ITR chairman Gerhard Berger praised the “courageous and innovative” concept. “You have to look far ahead if you want to shape the future of motor sports and offer racing with alternative drive systems that inspire the fans. It is obvious that manufacturers who want to become involved in motorsport are increasingly focusing on alternative drive concepts,” he said.

The concept series would, at least initially, appear in a supporting role to DTM. It continues the German category’s trend of becoming more environmentally friendly, from the shift to efficient, high-performance, four-cylinder turbo engines for the 2019 season, to the trials of greener fuels and plans for the introduction of sustainable drive technologies, such as hybridisation, in 2022.

To make the proposed series feasible, the necessary technology would have to be delivered through a collaboration with a single-source supplier. This would not only ensure parity of the racers, but also help control costs, which could be shared by all entrants, while development would also be kept to a minimum thanks to largely standardised units.

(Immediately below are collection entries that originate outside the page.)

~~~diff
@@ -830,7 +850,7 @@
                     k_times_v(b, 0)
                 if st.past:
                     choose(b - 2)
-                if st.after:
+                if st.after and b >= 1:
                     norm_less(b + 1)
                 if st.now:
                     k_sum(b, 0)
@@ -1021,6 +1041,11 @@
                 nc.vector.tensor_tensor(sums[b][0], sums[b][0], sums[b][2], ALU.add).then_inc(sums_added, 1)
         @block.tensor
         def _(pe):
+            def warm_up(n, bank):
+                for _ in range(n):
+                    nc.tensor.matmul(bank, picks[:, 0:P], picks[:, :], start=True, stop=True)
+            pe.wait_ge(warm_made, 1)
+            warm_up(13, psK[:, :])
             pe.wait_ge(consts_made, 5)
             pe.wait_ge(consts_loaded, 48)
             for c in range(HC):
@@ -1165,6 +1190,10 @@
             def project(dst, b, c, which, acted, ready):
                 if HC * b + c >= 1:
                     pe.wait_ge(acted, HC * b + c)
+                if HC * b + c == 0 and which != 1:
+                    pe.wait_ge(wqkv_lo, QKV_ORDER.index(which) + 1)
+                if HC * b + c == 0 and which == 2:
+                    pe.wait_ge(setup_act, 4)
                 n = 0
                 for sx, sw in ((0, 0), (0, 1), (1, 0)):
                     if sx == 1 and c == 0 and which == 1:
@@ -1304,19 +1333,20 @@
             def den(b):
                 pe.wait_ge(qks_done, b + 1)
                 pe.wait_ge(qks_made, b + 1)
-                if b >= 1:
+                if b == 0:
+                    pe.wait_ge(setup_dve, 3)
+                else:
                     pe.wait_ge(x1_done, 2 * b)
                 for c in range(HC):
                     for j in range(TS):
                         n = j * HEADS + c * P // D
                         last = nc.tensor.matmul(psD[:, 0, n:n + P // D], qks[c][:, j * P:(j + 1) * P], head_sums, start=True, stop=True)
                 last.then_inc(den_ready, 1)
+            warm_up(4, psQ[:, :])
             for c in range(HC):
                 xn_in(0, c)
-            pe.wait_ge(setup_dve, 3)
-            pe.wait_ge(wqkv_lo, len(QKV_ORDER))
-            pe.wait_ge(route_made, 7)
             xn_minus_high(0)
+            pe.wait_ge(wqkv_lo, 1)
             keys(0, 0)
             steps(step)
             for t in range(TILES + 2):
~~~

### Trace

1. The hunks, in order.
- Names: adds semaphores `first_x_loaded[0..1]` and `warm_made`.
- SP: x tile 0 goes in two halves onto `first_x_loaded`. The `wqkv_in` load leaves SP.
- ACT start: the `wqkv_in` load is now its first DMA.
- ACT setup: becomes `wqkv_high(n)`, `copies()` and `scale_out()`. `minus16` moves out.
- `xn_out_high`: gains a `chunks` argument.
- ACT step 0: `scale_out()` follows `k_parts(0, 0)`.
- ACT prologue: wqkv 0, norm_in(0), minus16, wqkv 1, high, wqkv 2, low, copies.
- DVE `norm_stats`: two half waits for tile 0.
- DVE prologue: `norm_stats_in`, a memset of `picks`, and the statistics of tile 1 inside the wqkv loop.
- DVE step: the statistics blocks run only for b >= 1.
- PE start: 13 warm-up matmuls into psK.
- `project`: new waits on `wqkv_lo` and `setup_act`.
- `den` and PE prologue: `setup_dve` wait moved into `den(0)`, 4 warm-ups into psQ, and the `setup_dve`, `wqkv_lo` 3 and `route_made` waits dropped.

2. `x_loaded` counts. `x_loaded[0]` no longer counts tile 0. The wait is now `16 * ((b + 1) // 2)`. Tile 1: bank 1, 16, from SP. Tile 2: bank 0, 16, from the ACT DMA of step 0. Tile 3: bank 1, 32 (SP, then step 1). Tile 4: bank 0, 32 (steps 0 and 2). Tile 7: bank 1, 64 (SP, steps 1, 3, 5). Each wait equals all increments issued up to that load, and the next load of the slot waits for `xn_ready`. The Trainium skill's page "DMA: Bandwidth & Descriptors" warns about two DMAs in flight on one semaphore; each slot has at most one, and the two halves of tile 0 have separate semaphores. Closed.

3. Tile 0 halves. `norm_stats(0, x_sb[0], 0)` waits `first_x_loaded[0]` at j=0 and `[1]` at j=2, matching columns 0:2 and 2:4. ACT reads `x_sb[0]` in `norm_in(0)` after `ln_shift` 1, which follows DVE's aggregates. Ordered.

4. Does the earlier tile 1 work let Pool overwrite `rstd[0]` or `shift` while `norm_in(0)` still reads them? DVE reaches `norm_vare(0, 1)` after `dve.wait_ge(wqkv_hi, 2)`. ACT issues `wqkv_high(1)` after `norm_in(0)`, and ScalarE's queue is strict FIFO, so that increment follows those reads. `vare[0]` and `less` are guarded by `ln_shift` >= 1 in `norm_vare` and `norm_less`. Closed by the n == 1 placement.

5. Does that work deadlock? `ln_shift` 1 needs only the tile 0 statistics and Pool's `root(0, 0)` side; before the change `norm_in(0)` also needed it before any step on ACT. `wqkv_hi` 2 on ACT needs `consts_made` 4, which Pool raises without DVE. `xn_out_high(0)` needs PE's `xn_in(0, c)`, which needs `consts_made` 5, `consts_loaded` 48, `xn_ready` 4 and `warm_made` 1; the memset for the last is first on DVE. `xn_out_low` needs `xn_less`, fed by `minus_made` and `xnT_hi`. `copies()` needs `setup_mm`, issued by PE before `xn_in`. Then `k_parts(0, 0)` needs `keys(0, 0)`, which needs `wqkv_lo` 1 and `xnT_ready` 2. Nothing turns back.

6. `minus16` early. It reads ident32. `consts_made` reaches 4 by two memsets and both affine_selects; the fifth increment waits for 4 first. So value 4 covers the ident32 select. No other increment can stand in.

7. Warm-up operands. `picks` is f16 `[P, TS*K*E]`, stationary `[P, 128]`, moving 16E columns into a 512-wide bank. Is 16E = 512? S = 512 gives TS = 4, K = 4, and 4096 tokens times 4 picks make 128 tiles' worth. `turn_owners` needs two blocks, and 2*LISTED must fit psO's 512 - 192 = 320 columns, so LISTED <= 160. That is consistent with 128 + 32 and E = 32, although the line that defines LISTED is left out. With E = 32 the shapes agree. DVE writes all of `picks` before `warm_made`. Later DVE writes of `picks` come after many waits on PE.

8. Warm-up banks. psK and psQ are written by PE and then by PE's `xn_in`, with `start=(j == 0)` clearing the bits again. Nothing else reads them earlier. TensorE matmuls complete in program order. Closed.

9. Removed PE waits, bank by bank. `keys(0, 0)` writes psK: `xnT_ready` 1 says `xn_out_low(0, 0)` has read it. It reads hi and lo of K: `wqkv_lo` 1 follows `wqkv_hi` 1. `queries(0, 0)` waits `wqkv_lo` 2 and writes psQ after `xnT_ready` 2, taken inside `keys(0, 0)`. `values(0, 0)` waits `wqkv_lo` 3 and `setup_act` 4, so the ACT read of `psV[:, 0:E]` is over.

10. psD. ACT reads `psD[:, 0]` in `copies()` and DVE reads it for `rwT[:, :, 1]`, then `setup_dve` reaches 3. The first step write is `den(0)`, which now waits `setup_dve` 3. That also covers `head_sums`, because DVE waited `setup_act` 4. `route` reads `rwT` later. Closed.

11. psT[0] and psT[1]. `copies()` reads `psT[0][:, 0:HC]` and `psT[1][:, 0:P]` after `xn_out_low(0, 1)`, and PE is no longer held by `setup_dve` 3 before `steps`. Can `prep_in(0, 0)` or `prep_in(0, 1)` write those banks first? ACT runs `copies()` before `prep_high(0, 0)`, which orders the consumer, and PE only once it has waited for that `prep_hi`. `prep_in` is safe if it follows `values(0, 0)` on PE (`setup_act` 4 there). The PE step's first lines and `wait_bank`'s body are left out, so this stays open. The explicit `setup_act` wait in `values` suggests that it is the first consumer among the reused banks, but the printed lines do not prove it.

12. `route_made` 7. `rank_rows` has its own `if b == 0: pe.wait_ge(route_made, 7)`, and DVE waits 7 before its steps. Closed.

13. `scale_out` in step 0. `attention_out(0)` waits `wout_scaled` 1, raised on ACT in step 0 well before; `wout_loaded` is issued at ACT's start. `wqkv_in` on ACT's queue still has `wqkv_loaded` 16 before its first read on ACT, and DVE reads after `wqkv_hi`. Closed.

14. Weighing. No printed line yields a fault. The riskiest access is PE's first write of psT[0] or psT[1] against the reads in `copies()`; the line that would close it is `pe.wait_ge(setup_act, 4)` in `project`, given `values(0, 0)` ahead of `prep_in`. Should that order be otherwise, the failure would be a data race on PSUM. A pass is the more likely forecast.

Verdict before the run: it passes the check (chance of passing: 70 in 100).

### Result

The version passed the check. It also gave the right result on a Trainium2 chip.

This cost control is one of the factors that ITR hopes will make the concept series attractive to manufacturers. In addition, the promotor argues that it would also mean that carmakers could enter race cars that resemble their electric road-going line up; something not currently possible in all electric series. The series would also offer manufacturers an R&D opportunity, giving them the chance to explore and develop technologies for their road cars.